A Large Deformation Diffeomorphic Approach to Registration of CLARITY Images via Mutual Information
This work addresses the challenge of aligning novel CLARITY microscopy data for neuroscience research, but it is incremental as it adapts existing registration techniques to a new imaging modality.
The authors tackled the problem of registering large-scale CLARITY mouse brain images to an annotated atlas by developing a pipeline using a large deformation diffeomorphic approach with mutual information matching, achieving improved registration quality and reduced run time through a cascaded multi-resolution method.

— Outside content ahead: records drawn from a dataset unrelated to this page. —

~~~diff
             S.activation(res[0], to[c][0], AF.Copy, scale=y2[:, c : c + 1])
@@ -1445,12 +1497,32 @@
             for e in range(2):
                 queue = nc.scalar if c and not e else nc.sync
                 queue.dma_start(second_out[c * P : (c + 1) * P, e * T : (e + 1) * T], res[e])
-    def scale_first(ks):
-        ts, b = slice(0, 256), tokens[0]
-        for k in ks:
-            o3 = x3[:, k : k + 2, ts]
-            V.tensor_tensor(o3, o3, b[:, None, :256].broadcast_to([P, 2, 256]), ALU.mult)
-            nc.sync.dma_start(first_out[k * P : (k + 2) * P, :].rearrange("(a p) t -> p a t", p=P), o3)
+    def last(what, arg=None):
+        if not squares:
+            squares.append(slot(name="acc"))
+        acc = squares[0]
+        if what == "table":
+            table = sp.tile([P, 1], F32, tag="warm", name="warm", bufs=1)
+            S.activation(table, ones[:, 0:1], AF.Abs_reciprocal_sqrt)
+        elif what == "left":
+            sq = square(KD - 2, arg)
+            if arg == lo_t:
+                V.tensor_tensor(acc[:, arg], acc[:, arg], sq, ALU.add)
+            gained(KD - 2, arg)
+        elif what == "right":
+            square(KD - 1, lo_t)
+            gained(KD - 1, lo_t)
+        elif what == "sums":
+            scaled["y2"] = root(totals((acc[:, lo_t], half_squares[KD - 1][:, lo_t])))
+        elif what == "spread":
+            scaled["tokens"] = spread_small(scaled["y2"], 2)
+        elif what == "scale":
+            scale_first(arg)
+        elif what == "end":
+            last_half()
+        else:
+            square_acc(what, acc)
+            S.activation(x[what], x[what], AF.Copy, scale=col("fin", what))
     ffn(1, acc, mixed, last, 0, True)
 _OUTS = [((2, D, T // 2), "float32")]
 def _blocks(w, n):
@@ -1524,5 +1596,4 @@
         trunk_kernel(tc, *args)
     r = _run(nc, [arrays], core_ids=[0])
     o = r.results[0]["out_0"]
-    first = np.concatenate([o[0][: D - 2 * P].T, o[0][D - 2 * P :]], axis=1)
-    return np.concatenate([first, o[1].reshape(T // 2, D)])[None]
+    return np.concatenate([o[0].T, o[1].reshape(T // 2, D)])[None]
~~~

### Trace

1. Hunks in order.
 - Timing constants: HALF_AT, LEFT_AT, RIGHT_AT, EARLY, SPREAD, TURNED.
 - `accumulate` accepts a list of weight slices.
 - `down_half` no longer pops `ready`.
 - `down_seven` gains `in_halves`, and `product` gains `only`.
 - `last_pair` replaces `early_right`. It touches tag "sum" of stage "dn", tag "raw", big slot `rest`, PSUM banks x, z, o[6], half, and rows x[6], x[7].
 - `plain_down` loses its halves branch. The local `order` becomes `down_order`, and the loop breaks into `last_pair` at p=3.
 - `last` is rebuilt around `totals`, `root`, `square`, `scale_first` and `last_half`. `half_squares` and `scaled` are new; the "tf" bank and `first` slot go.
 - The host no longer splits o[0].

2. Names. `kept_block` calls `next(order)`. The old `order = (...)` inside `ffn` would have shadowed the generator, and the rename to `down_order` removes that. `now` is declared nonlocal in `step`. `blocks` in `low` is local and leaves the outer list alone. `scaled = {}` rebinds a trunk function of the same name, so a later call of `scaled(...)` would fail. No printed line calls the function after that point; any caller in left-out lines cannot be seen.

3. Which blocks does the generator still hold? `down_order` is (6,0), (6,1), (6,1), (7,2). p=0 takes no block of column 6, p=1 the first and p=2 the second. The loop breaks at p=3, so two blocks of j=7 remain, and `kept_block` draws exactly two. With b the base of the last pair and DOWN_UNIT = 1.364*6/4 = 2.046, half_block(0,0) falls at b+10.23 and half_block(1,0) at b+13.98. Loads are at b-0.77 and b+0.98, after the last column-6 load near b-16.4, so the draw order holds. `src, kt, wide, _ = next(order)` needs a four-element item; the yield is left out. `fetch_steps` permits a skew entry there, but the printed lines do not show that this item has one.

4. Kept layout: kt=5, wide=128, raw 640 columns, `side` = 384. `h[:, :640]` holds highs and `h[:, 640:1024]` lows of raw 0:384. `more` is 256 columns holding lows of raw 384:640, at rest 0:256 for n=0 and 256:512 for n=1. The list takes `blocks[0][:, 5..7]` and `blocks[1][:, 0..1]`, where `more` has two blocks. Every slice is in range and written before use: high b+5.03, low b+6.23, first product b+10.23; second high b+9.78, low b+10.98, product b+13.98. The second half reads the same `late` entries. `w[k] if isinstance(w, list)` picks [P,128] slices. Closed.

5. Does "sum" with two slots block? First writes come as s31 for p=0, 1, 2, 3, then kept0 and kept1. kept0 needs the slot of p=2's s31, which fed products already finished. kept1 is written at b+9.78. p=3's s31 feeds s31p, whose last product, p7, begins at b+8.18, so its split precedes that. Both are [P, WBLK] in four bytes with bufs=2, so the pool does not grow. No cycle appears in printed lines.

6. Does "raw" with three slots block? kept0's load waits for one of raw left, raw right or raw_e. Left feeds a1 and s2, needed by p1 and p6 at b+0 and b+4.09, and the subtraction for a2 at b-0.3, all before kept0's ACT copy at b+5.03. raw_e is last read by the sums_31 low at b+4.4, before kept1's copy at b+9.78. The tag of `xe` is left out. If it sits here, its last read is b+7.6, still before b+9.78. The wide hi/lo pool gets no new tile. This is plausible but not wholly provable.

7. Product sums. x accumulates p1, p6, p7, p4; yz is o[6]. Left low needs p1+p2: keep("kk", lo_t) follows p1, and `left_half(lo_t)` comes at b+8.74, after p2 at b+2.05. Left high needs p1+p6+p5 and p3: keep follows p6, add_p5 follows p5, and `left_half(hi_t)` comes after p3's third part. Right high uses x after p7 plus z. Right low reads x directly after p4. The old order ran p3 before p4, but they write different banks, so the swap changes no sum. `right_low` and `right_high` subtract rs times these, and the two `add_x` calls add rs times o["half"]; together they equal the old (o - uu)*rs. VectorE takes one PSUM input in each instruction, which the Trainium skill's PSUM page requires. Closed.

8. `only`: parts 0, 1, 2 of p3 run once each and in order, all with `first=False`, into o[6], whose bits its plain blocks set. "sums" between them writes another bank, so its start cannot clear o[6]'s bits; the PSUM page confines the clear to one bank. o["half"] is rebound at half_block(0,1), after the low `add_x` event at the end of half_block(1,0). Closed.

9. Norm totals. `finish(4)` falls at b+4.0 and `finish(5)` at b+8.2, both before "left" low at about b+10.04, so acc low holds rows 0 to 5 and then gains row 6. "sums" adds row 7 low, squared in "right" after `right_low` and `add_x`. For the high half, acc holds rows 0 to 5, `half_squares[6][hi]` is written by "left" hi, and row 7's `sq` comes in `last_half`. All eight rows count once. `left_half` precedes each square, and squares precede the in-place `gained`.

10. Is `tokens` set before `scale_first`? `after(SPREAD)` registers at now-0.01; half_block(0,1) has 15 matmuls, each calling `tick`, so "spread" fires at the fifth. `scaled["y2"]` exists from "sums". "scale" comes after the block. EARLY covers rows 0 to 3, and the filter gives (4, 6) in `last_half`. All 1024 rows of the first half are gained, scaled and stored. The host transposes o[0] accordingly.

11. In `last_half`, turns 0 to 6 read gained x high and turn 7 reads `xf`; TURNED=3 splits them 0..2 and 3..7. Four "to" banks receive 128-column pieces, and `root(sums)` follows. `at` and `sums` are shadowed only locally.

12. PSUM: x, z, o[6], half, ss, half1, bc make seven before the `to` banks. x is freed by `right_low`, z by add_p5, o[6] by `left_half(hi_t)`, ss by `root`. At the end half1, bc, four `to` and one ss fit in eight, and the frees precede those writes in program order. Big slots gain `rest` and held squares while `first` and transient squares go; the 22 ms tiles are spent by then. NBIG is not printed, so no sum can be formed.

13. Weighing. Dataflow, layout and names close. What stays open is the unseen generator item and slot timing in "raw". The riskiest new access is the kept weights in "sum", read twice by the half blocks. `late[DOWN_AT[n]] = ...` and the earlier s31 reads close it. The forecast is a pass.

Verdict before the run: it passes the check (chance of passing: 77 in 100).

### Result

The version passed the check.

CLARITY is a method for converting biological tissues into translucent and porous hydrogel-tissue hybrids. This facilitates interrogation with light sheet microscopy and penetration of molecular probes while avoiding physical slicing. In this work, we develop a pipeline for registering CLARIfied mouse brains to an annotated brain atlas. Due to the novelty of this microscopy technique it is impractical to use absolute intensity values to align these images to existing standard atlases. Thus we adopt a large deformation diffeomorphic approach for registering images via mutual information matching. Furthermore we show how a cascaded multi-resolution approach can improve registration quality while reducing algorithm run time. As acquired image volumes were over a terabyte in size, they were far too large for work on personal computers. Therefore the NeuroData computational infrastructure was deployed for multi-resolution storage and visualization of these images and aligned annotations on the web.